Goodgoat hasn’t posted for a while – I decided to only post when it felt like I had something interesting or useful to say. Well…there may have been one or two times when something has occurred to me and then slipped my mind, but today, today was different.

Goodgoat is in training to be a member of the Third Order of the Society of St Francis. Franciscans try to make Holy Communion a central part of their lives and to reflect on it. I was doing that this morning at a morning service and something clicked – you know when you’ve been thinking about one thing and then that one thing somehow combines with something else?

Well, in the week I had been thinking a lot about the Kingdom (the Kingdom of God rather than the Kingdom of the world) metaphor of yeast (leaven) – see the Gospel according to Matthew, chapter 13 verse 33: “The kingdom of heaven is like yeast that a woman took and mixed into a large amount of flour until it worked all through the dough.” What effect does yeast have on flour? It permeates it and makes it rise. It transforms the other ingredients into a lovely loaf of bread.

Well, nothing new there, this is something that people have heard and thought about for some time. BUT what about in the context of Communion??? The bread there is UNleavened – WITHOUT yeast…hmm, why is that, if the Kingdom of God is yeast/leaven? This got me thinking more. What is wine other than grape juice that has been transformed by the action of yeast? And in the Bible, wine is seen as something that gladdens people’s hearts but also something which is representing blood. Bare with me here – because its important to understand this further. I heard the Bishop of Durham, Rt Revd NT (Tom) Wright on the radio this week – and he was saying that Jesus’s resurrected body was no longer driven by the flesh – but of the Spirit – a Spirit-driven body. What a great idea – and the essence of Jesus, his life, his Blood is what was spilled for us. Hmm, so, the wine in Communion is that which the Spirit has already transformed.

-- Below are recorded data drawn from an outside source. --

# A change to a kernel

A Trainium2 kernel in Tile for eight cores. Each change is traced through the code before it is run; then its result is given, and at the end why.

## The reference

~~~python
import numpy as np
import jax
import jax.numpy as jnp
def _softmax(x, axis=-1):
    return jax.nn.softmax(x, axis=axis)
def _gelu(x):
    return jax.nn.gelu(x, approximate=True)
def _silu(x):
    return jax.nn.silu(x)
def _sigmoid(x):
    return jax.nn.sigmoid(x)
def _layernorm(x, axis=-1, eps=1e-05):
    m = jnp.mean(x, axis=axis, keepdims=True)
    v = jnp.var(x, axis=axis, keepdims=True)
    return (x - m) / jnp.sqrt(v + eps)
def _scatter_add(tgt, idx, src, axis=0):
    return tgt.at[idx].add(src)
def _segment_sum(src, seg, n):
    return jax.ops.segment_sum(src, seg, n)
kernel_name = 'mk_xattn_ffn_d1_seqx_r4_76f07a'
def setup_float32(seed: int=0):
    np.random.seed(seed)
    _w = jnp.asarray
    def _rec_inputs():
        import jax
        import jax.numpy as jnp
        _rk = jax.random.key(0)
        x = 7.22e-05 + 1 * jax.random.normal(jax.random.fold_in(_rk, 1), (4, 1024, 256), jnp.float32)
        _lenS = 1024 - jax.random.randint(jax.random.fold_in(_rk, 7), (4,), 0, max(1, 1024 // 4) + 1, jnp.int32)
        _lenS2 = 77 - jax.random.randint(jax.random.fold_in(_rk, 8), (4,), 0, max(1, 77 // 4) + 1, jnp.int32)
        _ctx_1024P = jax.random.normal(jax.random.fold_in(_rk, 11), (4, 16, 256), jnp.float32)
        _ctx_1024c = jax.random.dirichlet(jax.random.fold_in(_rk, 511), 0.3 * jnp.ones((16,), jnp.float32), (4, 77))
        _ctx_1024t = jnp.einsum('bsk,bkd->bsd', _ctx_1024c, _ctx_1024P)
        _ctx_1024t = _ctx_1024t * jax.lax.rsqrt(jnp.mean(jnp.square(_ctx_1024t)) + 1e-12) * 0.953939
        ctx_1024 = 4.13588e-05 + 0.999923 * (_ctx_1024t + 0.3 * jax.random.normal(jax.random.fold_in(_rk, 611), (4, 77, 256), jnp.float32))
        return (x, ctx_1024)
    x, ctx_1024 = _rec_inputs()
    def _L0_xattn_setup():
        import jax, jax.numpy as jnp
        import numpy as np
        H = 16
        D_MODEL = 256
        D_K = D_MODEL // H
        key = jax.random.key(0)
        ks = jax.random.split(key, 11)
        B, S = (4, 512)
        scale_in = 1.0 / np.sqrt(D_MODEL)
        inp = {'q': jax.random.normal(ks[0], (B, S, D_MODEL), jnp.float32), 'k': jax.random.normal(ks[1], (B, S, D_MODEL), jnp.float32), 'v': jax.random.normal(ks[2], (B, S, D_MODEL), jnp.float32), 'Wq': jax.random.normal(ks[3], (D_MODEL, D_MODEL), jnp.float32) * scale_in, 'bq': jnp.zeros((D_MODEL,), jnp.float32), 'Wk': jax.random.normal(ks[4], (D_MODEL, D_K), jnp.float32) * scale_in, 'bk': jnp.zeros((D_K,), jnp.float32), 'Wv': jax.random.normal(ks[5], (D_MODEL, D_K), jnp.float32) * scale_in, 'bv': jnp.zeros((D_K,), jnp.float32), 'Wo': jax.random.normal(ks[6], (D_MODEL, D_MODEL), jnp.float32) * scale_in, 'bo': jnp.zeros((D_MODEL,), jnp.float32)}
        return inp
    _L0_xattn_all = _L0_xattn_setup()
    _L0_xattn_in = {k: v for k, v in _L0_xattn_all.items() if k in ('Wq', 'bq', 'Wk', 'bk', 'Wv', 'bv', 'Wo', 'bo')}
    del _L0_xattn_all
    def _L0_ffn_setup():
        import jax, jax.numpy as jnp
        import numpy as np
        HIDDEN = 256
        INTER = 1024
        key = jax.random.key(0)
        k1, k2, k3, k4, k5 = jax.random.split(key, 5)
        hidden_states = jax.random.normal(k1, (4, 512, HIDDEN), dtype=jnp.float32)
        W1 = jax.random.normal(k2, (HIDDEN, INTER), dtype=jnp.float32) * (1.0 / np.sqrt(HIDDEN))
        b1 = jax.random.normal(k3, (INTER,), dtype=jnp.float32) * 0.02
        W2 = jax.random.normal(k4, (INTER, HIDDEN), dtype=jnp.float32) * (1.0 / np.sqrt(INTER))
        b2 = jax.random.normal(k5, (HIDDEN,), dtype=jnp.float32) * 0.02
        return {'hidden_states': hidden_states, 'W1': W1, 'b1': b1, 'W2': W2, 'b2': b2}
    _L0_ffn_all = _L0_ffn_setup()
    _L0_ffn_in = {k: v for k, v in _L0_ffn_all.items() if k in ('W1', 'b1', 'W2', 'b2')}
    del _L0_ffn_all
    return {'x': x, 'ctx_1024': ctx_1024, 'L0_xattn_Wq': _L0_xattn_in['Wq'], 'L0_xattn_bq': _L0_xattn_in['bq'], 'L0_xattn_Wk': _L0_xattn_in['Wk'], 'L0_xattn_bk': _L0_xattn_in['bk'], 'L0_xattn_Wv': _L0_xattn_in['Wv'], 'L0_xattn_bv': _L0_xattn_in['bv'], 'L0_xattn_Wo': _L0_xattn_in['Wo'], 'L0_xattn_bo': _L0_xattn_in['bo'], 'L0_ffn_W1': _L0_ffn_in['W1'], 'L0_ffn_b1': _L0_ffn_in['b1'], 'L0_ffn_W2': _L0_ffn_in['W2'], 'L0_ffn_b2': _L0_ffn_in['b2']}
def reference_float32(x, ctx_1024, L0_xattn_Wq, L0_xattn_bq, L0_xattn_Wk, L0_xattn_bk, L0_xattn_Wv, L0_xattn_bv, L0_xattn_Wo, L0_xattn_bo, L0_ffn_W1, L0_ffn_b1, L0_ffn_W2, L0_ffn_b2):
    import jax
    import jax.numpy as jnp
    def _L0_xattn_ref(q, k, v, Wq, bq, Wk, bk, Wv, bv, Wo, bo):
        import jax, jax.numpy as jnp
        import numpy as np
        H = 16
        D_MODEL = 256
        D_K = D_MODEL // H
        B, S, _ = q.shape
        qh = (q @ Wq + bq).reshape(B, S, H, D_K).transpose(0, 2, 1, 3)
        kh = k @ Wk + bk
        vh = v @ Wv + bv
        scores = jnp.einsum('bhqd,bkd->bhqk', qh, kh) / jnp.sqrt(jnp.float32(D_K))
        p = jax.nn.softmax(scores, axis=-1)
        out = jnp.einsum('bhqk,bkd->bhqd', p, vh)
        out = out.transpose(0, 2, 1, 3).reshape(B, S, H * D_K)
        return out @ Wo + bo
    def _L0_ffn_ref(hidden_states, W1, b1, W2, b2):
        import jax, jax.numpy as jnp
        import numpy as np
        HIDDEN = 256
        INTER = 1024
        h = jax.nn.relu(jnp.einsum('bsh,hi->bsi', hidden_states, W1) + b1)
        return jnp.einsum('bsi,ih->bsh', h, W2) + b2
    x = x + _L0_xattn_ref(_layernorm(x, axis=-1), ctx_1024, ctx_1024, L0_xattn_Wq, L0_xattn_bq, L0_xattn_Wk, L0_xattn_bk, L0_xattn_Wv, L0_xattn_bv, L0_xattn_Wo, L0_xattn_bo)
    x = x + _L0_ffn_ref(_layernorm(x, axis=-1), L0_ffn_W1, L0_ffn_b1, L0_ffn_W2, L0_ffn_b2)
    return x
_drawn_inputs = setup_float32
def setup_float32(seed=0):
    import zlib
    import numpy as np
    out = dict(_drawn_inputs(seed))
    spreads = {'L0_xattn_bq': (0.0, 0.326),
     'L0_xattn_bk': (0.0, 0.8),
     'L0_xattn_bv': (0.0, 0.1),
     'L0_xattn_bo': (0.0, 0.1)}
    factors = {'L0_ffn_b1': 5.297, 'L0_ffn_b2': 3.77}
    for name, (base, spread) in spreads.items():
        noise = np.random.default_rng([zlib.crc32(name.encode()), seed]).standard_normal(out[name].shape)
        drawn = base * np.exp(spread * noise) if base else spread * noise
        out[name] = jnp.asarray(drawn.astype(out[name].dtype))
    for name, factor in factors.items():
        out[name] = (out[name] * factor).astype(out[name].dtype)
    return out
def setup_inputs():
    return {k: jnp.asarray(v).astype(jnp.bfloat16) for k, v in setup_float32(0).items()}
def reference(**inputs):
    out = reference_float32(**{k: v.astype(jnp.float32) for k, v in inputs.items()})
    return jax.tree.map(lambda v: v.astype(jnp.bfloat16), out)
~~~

Now…the bread is still to be transformed, and WE are called to be the crucible of transformation for God – what a wonderful idea – that we take Jesus’ body, indeed we are Jesus’ body (in the service of Holy Communion at the sharing of the Peace of Jesus the Priest says “We are the body of Christ…”) We receive the unleavened bread, to remind us that we are unleavened and then to allow the Kingdom, the already tranformed wine, the Spirit of God/Jesus to work in us, to transform us, so we can then go on to transform the world.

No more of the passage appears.